Data items

^^^^

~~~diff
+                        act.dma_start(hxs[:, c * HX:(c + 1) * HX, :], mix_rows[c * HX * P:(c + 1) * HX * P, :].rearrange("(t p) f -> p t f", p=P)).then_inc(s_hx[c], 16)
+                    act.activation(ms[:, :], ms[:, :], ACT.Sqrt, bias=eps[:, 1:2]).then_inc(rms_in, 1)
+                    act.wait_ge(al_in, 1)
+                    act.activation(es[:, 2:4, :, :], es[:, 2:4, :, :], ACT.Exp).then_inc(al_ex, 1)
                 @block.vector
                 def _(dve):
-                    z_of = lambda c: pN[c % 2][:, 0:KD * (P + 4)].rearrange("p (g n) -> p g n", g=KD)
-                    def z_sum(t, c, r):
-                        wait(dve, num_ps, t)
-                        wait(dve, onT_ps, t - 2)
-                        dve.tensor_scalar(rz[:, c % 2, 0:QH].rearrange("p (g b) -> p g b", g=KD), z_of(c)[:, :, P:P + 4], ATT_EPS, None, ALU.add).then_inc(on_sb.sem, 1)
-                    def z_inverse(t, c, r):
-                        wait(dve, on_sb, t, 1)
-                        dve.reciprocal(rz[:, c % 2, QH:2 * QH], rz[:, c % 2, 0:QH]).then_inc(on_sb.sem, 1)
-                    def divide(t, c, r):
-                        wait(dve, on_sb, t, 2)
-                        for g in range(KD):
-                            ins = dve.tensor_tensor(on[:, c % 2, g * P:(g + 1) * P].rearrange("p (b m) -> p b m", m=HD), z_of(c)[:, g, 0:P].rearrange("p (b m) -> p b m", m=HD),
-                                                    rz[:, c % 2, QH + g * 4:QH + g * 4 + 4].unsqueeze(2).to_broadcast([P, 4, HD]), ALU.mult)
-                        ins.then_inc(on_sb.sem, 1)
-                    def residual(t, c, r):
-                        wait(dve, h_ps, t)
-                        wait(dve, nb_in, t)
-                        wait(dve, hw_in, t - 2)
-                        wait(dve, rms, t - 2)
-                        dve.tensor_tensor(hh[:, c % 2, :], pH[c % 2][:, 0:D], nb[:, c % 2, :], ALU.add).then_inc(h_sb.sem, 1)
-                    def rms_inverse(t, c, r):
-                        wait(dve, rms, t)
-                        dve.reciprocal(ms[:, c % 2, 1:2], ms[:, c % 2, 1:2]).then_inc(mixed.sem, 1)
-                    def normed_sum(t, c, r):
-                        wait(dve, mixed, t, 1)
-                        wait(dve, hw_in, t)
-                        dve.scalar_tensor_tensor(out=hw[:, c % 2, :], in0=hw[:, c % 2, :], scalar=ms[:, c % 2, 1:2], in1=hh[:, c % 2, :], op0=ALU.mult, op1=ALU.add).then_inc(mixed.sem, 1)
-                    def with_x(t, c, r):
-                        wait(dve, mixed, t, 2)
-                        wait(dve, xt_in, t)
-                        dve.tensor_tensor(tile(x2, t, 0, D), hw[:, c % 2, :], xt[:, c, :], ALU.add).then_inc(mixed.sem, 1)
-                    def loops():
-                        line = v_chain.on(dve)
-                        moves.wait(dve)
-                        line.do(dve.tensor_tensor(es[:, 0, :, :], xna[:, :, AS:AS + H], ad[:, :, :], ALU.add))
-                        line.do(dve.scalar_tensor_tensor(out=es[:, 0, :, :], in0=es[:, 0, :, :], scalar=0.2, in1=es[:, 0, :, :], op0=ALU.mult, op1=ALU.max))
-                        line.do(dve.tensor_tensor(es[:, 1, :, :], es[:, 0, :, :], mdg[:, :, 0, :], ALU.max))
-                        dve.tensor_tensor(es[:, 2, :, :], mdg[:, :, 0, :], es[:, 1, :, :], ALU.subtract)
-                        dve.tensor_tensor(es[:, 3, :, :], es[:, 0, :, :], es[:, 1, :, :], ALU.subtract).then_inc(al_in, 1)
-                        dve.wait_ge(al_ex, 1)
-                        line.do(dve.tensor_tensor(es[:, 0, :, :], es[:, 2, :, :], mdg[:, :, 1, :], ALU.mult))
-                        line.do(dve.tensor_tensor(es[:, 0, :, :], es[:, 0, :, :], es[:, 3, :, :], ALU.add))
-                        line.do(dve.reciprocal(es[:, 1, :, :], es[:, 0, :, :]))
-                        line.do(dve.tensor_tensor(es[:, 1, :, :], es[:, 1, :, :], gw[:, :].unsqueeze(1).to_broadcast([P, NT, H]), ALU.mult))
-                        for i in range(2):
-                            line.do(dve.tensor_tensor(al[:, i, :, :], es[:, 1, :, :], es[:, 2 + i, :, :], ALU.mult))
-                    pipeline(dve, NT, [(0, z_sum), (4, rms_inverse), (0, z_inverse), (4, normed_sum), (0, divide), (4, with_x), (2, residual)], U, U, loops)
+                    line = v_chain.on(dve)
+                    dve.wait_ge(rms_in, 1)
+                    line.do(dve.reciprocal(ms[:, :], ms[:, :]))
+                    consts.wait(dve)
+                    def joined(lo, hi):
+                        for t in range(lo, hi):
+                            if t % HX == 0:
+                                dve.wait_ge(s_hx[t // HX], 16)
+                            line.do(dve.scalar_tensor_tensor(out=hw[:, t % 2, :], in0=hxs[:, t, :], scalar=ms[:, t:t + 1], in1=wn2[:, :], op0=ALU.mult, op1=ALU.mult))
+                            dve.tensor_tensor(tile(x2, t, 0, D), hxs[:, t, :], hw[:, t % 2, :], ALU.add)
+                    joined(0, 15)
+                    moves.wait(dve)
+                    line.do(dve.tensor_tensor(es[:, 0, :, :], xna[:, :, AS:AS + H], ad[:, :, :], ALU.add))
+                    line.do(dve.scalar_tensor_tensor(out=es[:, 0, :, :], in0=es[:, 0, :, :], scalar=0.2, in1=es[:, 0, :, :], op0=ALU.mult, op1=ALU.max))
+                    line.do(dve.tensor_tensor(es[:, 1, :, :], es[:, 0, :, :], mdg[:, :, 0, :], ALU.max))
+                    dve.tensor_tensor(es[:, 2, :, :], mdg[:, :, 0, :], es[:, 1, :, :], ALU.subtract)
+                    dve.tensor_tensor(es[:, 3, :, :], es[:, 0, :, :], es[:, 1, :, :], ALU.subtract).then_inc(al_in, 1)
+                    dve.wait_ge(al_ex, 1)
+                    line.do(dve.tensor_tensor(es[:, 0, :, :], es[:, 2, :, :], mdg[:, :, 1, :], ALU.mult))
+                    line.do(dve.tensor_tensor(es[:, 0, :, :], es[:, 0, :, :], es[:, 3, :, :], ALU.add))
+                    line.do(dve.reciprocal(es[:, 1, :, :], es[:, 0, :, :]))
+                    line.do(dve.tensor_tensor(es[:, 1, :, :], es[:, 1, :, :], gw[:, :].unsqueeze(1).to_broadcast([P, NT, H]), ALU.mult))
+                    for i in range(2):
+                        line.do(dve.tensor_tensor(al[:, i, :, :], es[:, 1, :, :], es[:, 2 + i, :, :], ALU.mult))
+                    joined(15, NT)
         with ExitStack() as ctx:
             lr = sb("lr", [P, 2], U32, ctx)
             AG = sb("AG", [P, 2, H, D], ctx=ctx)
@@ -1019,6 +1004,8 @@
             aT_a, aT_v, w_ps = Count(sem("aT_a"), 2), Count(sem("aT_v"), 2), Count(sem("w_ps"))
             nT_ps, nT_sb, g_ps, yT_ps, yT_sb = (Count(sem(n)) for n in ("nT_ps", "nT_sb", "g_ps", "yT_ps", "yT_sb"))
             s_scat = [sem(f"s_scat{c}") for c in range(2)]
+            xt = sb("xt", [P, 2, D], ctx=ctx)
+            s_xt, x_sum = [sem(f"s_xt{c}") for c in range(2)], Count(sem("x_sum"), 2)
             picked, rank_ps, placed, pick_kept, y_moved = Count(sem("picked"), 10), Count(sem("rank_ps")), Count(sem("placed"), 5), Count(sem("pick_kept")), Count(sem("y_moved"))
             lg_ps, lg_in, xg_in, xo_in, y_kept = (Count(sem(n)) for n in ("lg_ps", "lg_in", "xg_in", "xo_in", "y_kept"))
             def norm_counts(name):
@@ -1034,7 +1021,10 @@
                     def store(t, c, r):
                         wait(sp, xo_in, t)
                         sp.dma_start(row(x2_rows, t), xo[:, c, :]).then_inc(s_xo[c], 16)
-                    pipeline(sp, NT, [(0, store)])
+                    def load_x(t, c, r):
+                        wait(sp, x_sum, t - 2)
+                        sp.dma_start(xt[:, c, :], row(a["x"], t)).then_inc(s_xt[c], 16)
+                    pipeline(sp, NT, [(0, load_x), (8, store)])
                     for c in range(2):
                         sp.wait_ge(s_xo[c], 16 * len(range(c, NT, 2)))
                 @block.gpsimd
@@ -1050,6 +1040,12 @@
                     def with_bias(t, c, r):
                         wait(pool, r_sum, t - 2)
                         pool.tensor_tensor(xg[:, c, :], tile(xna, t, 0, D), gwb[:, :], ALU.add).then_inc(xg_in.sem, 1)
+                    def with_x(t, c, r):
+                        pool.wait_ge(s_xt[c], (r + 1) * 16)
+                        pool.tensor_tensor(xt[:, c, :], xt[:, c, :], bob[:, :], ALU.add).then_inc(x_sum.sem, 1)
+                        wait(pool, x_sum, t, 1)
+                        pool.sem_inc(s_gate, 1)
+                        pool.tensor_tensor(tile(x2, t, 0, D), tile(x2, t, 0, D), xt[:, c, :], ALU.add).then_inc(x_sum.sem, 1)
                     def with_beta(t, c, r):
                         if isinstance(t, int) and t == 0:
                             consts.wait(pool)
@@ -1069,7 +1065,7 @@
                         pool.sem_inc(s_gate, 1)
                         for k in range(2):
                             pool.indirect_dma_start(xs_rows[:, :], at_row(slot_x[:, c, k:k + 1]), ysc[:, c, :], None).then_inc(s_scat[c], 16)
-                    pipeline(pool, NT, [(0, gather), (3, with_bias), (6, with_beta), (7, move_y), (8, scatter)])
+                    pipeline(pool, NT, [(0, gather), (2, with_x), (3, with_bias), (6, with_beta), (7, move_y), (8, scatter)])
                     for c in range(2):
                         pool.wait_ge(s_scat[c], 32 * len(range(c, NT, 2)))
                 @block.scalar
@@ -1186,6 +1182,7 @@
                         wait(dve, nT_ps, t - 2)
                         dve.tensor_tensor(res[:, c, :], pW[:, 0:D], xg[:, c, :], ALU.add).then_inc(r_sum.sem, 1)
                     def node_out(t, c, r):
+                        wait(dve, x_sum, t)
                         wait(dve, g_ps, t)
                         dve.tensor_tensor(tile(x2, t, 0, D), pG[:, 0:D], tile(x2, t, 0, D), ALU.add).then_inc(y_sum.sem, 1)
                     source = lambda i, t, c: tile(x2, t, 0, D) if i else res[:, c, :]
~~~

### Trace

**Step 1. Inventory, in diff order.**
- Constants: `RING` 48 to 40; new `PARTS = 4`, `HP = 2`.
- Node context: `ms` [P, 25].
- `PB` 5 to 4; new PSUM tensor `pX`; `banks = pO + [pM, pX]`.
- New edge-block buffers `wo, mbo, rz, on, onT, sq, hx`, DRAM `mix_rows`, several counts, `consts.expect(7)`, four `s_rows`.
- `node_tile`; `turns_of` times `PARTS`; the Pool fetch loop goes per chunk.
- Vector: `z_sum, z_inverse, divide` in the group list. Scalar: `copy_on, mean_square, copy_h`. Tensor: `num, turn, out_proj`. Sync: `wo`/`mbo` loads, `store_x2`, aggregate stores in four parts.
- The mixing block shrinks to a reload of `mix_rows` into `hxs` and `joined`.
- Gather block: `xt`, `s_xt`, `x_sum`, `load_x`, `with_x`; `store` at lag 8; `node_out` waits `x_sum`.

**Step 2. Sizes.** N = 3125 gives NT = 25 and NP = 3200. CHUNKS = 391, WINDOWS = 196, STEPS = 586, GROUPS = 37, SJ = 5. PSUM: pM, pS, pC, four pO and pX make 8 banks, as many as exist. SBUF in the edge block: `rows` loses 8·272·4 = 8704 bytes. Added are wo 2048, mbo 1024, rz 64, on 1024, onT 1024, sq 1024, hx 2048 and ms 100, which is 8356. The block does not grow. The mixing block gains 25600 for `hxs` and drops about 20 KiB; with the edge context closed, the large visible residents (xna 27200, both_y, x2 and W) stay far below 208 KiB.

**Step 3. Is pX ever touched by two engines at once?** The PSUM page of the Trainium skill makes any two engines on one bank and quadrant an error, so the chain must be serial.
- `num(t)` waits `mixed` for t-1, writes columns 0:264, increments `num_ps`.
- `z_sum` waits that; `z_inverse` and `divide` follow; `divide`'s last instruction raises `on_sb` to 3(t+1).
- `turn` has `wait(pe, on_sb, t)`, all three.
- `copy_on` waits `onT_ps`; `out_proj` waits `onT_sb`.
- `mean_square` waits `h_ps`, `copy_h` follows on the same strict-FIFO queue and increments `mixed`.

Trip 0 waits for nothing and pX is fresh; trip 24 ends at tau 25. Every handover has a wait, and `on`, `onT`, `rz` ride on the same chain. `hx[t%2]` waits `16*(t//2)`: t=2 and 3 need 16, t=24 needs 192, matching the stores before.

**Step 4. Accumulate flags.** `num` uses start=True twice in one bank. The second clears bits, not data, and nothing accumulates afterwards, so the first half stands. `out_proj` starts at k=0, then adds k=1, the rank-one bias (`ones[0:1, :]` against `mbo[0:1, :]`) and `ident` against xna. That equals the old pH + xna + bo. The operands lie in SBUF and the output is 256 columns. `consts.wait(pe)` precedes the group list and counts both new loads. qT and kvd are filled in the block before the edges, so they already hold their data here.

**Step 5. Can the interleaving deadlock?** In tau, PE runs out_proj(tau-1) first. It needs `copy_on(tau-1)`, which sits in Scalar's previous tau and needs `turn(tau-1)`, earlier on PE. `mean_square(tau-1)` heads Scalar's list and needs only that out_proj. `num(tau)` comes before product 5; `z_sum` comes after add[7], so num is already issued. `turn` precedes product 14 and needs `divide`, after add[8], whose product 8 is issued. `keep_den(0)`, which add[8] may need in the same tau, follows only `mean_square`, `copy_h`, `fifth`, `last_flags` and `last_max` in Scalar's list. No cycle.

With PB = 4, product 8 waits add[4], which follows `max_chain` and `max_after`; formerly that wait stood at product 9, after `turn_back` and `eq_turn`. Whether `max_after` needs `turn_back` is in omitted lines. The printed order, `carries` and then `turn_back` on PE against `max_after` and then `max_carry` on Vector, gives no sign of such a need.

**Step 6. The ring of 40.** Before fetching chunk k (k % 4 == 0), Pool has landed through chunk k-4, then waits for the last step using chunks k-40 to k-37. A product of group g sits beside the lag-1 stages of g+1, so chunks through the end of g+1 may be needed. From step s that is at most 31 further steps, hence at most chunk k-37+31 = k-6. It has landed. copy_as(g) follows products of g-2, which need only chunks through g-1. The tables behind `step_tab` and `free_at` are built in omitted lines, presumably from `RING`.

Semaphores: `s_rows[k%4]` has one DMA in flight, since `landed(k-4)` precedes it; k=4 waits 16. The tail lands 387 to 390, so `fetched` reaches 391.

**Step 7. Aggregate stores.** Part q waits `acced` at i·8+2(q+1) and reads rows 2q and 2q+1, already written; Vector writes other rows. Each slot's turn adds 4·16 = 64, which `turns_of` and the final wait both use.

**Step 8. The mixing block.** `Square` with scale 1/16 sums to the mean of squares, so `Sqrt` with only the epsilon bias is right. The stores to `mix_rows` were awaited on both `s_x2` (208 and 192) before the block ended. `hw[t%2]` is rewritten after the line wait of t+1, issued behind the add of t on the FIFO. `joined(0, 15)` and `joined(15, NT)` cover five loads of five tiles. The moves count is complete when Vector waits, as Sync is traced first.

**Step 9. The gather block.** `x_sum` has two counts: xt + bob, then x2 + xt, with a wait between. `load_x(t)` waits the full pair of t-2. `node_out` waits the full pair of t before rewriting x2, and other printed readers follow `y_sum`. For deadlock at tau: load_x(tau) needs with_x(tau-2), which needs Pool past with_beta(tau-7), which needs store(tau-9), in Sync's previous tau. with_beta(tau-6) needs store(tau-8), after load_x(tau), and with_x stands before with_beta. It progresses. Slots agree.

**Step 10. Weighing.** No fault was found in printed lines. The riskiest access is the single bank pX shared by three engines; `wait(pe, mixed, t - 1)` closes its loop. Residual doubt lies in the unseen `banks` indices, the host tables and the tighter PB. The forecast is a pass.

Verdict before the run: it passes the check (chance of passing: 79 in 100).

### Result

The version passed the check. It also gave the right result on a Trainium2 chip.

^^^^

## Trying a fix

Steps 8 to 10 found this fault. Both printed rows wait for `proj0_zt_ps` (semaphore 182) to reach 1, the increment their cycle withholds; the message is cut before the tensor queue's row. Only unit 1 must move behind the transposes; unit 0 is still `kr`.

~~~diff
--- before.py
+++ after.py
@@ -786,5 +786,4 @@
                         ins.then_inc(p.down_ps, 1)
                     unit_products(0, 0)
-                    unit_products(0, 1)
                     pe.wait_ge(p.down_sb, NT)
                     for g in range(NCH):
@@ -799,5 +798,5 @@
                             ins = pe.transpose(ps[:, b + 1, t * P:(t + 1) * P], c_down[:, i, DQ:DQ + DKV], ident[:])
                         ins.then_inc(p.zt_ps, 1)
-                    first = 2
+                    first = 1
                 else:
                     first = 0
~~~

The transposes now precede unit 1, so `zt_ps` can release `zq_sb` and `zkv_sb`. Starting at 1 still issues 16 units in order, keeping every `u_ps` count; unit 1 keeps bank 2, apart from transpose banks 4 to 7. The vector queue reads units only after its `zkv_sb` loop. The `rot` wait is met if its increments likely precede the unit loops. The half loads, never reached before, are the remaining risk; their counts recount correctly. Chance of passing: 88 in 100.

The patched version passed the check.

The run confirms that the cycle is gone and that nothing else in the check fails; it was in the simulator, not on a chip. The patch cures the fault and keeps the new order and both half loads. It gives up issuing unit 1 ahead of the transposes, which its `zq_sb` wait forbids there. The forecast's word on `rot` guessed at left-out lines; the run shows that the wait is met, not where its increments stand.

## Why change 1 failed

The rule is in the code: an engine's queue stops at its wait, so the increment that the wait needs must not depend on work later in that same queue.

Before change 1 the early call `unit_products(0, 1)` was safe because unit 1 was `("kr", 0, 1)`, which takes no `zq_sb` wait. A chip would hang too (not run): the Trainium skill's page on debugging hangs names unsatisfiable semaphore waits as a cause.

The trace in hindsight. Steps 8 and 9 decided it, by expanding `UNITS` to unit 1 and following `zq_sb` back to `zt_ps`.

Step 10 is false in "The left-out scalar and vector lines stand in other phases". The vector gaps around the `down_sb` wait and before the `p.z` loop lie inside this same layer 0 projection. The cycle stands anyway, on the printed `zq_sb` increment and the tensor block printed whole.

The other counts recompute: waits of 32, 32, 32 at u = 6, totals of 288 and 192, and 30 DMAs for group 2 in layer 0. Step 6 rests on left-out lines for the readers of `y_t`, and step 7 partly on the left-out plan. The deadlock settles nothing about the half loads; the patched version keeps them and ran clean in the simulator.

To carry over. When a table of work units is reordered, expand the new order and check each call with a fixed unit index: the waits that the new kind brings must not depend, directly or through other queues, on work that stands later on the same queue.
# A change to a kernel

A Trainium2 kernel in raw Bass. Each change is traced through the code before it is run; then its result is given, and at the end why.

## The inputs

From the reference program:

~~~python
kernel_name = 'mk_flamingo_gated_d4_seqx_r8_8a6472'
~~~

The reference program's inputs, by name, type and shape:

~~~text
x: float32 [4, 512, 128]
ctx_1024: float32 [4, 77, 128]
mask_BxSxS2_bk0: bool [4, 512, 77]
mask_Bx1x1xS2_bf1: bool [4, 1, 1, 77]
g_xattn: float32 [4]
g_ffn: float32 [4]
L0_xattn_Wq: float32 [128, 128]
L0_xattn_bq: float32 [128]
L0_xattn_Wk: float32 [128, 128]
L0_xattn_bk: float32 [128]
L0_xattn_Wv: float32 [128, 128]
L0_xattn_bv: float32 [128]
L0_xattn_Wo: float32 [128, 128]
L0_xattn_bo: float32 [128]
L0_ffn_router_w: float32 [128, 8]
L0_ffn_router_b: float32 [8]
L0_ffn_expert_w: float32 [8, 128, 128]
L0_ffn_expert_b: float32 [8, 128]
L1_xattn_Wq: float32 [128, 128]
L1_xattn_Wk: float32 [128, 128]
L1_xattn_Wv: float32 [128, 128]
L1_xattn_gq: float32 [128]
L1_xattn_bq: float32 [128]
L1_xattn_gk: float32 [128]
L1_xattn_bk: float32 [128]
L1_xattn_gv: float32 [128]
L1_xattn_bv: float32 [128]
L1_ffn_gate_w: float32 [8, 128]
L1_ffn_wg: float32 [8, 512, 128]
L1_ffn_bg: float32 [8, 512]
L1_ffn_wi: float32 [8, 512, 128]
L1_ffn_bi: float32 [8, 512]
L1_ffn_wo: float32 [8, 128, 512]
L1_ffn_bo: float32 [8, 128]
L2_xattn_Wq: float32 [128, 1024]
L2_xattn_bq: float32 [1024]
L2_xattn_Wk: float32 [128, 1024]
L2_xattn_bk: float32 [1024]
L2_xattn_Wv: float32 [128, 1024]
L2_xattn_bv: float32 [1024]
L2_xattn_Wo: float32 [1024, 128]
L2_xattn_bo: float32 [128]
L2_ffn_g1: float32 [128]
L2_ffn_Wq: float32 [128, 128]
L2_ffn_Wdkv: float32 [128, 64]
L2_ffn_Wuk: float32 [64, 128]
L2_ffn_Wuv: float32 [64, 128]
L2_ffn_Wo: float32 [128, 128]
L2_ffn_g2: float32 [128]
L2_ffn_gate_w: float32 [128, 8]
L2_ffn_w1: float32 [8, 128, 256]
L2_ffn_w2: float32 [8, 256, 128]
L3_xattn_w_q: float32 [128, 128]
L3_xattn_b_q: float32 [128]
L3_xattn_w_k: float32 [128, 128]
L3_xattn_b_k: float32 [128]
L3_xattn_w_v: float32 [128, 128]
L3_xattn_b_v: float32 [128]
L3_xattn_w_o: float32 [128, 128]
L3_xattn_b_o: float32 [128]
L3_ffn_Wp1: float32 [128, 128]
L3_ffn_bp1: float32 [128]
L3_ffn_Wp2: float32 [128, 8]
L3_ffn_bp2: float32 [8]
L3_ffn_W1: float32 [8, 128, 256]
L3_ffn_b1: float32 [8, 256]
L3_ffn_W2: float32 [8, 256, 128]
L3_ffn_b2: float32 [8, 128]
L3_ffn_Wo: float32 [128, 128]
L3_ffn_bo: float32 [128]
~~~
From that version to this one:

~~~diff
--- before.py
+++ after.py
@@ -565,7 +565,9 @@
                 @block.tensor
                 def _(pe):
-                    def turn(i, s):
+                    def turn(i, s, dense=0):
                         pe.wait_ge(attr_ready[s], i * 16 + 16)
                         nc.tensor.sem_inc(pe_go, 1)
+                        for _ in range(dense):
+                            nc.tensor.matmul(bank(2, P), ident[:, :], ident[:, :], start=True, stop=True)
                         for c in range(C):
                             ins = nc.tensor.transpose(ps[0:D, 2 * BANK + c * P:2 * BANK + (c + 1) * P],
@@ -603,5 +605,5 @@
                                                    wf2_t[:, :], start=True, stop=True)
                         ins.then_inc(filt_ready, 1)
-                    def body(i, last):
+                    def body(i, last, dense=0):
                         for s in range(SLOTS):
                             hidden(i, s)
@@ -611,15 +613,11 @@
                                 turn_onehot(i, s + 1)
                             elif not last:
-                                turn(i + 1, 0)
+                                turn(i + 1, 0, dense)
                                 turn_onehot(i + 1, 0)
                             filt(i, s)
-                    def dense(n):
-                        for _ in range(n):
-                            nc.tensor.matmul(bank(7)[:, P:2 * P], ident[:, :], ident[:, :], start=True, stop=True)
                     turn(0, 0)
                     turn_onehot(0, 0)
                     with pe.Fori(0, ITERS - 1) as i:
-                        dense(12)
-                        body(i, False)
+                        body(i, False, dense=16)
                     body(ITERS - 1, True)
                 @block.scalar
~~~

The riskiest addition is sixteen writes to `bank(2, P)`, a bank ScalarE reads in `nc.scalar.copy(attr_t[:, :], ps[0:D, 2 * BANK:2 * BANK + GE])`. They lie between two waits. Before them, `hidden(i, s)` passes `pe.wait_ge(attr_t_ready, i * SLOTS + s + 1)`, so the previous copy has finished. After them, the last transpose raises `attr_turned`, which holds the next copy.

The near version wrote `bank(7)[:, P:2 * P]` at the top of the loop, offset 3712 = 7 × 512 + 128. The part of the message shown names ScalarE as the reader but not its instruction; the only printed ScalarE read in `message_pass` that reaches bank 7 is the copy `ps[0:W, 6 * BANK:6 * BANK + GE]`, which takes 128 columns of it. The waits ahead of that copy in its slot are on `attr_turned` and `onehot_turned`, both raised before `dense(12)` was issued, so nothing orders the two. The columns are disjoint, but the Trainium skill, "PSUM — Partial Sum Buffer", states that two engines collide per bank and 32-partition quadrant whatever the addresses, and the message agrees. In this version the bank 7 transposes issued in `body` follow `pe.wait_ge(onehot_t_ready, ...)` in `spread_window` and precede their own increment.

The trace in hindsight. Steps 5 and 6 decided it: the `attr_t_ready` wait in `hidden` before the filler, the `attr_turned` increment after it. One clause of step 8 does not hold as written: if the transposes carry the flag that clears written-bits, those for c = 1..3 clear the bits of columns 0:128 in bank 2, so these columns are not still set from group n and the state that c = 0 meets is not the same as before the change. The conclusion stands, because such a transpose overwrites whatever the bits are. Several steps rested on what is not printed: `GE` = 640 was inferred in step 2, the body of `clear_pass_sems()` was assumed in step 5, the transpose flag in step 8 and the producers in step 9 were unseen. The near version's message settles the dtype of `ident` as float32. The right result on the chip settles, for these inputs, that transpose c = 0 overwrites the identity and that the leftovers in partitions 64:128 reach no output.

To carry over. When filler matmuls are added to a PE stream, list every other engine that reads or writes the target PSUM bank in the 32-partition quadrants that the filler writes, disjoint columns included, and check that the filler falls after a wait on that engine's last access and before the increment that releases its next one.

^^^^

- [Exercise directions]: Print exactly the lines above from the one with "With PB = 4, product" to the one with "wait both use.", including both.

- [Response]:
With PB = 4, product 8 waits add[4], which follows `max_chain` and `max_after`; formerly that wait stood at product 9, after `turn_back` and `eq_turn`. Whether `max_after` needs `turn_back` is in omitted lines. The printed order, `carries` and then `turn_back` on PE against `max_after` and then `max_carry` on Vector, gives no sign of such a need.

**Step 6. The ring of 40.** Before fetching chunk k (k % 4 == 0), Pool has landed through chunk k-4, then waits for the last step using chunks k-40 to k-37. A product of group g sits beside the lag-1 stages of g+1, so chunks through the end of g+1 may be needed. From step s that is at most 31 further steps, hence at most chunk k-37+31 = k-6. It has landed. copy_as(g) follows products of g-2, which need only chunks through g-1. The tables behind `step_tab` and `free_at` are built in omitted lines, presumably from `RING`.

Semaphores: `s_rows[k%4]` has one DMA in flight, since `landed(k-4)` precedes it; k=4 waits 16. The tail lands 387 to 390, so `fetched` reaches 391.

**Step 7. Aggregate stores.** Part q waits `acced` at i·8+2(q+1) and reads rows 2q and 2q+1, already written; Vector writes other rows. Each slot's turn adds 4·16 = 64, which `turns_of` and the final wait both use.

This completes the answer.